» Records for this exercise:
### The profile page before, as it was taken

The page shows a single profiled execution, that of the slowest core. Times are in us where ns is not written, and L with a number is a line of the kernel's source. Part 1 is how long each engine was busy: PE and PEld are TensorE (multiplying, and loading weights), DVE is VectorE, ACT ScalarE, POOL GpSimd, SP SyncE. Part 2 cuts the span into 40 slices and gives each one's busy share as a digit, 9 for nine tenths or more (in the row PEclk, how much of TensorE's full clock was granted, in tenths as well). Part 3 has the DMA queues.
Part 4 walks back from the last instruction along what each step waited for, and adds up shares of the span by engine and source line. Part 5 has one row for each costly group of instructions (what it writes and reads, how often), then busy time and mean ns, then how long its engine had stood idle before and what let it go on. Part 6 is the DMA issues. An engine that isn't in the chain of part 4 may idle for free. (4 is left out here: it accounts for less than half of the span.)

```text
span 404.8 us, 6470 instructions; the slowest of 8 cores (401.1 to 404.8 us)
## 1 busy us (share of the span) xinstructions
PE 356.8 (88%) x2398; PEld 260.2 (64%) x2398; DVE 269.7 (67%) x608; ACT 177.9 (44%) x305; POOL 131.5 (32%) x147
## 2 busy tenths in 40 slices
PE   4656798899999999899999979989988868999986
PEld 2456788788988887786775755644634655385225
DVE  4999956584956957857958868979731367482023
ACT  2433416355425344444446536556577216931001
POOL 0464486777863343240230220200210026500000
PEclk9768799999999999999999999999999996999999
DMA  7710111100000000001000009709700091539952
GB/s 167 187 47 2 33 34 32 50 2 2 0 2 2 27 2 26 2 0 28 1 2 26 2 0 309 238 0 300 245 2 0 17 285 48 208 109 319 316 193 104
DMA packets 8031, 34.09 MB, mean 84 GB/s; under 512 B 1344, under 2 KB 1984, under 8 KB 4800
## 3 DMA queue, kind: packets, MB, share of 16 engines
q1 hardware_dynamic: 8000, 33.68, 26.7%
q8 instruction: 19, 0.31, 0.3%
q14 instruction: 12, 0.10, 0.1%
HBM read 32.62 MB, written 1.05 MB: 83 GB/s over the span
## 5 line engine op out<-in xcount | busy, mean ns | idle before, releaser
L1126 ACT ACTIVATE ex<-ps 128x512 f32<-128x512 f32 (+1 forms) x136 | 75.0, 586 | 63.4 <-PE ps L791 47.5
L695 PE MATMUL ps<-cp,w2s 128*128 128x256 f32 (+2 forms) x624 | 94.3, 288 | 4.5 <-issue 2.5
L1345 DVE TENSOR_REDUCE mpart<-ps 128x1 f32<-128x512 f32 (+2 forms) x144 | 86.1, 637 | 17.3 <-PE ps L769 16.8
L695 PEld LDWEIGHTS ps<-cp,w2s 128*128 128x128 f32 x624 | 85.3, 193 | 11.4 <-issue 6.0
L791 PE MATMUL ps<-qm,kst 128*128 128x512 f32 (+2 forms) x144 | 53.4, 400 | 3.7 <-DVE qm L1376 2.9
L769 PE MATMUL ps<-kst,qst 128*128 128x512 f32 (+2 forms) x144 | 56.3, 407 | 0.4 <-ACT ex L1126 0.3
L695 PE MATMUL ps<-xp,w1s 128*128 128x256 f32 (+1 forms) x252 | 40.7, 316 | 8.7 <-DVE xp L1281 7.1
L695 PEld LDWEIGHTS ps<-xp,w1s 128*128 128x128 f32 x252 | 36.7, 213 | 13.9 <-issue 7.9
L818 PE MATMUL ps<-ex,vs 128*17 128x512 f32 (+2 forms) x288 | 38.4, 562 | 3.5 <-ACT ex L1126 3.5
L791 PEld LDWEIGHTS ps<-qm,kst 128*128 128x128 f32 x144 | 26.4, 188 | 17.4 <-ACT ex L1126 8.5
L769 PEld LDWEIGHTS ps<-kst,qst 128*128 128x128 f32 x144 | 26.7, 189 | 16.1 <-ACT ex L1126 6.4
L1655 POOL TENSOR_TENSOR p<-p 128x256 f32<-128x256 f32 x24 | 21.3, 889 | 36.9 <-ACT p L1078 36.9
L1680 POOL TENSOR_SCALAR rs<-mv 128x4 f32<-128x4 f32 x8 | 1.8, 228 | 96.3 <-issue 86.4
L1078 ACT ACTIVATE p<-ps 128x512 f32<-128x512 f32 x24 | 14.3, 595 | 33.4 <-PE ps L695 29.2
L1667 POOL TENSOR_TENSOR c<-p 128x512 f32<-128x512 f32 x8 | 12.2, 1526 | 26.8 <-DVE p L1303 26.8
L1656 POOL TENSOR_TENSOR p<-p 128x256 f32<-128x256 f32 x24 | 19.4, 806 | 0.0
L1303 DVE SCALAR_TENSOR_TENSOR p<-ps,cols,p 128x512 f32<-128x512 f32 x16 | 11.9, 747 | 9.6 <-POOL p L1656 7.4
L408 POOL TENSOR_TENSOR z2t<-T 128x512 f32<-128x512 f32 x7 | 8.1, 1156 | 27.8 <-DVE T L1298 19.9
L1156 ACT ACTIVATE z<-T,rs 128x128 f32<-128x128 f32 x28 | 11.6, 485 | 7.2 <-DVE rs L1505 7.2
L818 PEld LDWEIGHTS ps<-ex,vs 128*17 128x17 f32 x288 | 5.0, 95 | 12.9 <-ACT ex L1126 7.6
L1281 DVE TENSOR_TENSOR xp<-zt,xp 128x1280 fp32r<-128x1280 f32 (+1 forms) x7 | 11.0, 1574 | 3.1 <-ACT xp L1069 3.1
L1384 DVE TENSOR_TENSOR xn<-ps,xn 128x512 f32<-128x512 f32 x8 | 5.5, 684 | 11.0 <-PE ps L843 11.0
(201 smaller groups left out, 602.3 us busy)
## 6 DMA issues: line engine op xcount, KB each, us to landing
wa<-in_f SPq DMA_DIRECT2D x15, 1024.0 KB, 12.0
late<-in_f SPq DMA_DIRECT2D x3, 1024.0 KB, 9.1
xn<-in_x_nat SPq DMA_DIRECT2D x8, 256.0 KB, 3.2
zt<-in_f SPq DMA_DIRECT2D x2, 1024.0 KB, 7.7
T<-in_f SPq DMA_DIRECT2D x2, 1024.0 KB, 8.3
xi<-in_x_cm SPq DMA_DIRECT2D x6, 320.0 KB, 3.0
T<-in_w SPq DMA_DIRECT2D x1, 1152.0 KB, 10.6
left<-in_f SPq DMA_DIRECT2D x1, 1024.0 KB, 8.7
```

» What you are asked to do: Copy each line of the entries exactly.

» Result for this task:
### The profile page before, as it was taken

The page shows a single profiled execution, that of the slowest core. Times are in us where ns is not written, and L with a number is a line of the kernel's source. Part 1 is how long each engine was busy: PE and PEld are TensorE (multiplying, and loading weights), DVE is VectorE, ACT ScalarE, POOL GpSimd, SP SyncE. Part 2 cuts the span into 40 slices and gives each one's busy share as a digit, 9 for nine tenths or more (in the row PEclk, how much of TensorE's full clock was granted, in tenths as well). Part 3 has the DMA queues.
Part 4 walks back from the last instruction along what each step waited for, and adds up shares of the span by engine and source line. Part 5 has one row for each costly group of instructions (what it writes and reads, how often), then busy time and mean ns, then how long its engine had stood idle before and what let it go on. Part 6 is the DMA issues. An engine that isn't in the chain of part 4 may idle for free. (4 is left out here: it accounts for less than half of the span.)

```text
span 404.8 us, 6470 instructions; the slowest of 8 cores (401.1 to 404.8 us)
## 1 busy us (share of the span) xinstructions
PE 356.8 (88%) x2398; PEld 260.2 (64%) x2398; DVE 269.7 (67%) x608; ACT 177.9 (44%) x305; POOL 131.5 (32%) x147
## 2 busy tenths in 40 slices
PE   4656798899999999899999979989988868999986
PEld 2456788788988887786775755644634655385225
DVE  4999956584956957857958868979731367482023
ACT  2433416355425344444446536556577216931001
POOL 0464486777863343240230220200210026500000
PEclk9768799999999999999999999999999996999999
DMA  7710111100000000001000009709700091539952
GB/s 167 187 47 2 33 34 32 50 2 2 0 2 2 27 2 26 2 0 28 1 2 26 2 0 309 238 0 300 245 2 0 17 285 48 208 109 319 316 193 104
DMA packets 8031, 34.09 MB, mean 84 GB/s; under 512 B 1344, under 2 KB 1984, under 8 KB 4800
## 3 DMA queue, kind: packets, MB, share of 16 engines
q1 hardware_dynamic: 8000, 33.68, 26.7%
q8 instruction: 19, 0.31, 0.3%
q14 instruction: 12, 0.10, 0.1%
HBM read 32.62 MB, written 1.05 MB: 83 GB/s over the span
## 5 line engine op out<-in xcount | busy, mean ns | idle before, releaser
L1126 ACT ACTIVATE ex<-ps 128x512 f32<-128x512 f32 (+1 forms) x136 | 75.0, 586 | 63.4 <-PE ps L791 47.5
L695 PE MATMUL ps<-cp,w2s 128*128 128x256 f32 (+2 forms) x624 | 94.3, 288 | 4.5 <-issue 2.5
L1345 DVE TENSOR_REDUCE mpart<-ps 128x1 f32<-128x512 f32 (+2 forms) x144 | 86.1, 637 | 17.3 <-PE ps L769 16.8
L695 PEld LDWEIGHTS ps<-cp,w2s 128*128 128x128 f32 x624 | 85.3, 193 | 11.4 <-issue 6.0
L791 PE MATMUL ps<-qm,kst 128*128 128x512 f32 (+2 forms) x144 | 53.4, 400 | 3.7 <-DVE qm L1376 2.9
L769 PE MATMUL ps<-kst,qst 128*128 128x512 f32 (+2 forms) x144 | 56.3, 407 | 0.4 <-ACT ex L1126 0.3
L695 PE MATMUL ps<-xp,w1s 128*128 128x256 f32 (+1 forms) x252 | 40.7, 316 | 8.7 <-DVE xp L1281 7.1
L695 PEld LDWEIGHTS ps<-xp,w1s 128*128 128x128 f32 x252 | 36.7, 213 | 13.9 <-issue 7.9
L818 PE MATMUL ps<-ex,vs 128*17 128x512 f32 (+2 forms) x288 | 38.4, 562 | 3.5 <-ACT ex L1126 3.5
L791 PEld LDWEIGHTS ps<-qm,kst 128*128 128x128 f32 x144 | 26.4, 188 | 17.4 <-ACT ex L1126 8.5
L769 PEld LDWEIGHTS ps<-kst,qst 128*128 128x128 f32 x144 | 26.7, 189 | 16.1 <-ACT ex L1126 6.4
L1655 POOL TENSOR_TENSOR p<-p 128x256 f32<-128x256 f32 x24 | 21.3, 889 | 36.9 <-ACT p L1078 36.9
L1680 POOL TENSOR_SCALAR rs<-mv 128x4 f32<-128x4 f32 x8 | 1.8, 228 | 96.3 <-issue 86.4
L1078 ACT ACTIVATE p<-ps 128x512 f32<-128x512 f32 x24 | 14.3, 595 | 33.4 <-PE ps L695 29.2
L1667 POOL TENSOR_TENSOR c<-p 128x512 f32<-128x512 f32 x8 | 12.2, 1526 | 26.8 <-DVE p L1303 26.8
L1656 POOL TENSOR_TENSOR p<-p 128x256 f32<-128x256 f32 x24 | 19.4, 806 | 0.0
L1303 DVE SCALAR_TENSOR_TENSOR p<-ps,cols,p 128x512 f32<-128x512 f32 x16 | 11.9, 747 | 9.6 <-POOL p L1656 7.4
L408 POOL TENSOR_TENSOR z2t<-T 128x512 f32<-128x512 f32 x7 | 8.1, 1156 | 27.8 <-DVE T L1298 19.9
L1156 ACT ACTIVATE z<-T,rs 128x128 f32<-128x128 f32 x28 | 11.6, 485 | 7.2 <-DVE rs L1505 7.2
L818 PEld LDWEIGHTS ps<-ex,vs 128*17 128x17 f32 x288 | 5.0, 95 | 12.9 <-ACT ex L1126 7.6
L1281 DVE TENSOR_TENSOR xp<-zt,xp 128x1280 fp32r<-128x1280 f32 (+1 forms) x7 | 11.0, 1574 | 3.1 <-ACT xp L1069 3.1
L1384 DVE TENSOR_TENSOR xn<-ps,xn 128x512 f32<-128x512 f32 x8 | 5.5, 684 | 11.0 <-PE ps L843 11.0
(201 smaller groups left out, 602.3 us busy)
## 6 DMA issues: line engine op xcount, KB each, us to landing
wa<-in_f SPq DMA_DIRECT2D x15, 1024.0 KB, 12.0
late<-in_f SPq DMA_DIRECT2D x3, 1024.0 KB, 9.1
xn<-in_x_nat SPq DMA_DIRECT2D x8, 256.0 KB, 3.2
zt<-in_f SPq DMA_DIRECT2D x2, 1024.0 KB, 7.7
T<-in_f SPq DMA_DIRECT2D x2, 1024.0 KB, 8.3
xi<-in_x_cm SPq DMA_DIRECT2D x6, 320.0 KB, 3.0
T<-in_w SPq DMA_DIRECT2D x1, 1152.0 KB, 10.6
left<-in_f SPq DMA_DIRECT2D x1, 1024.0 KB, 8.7
```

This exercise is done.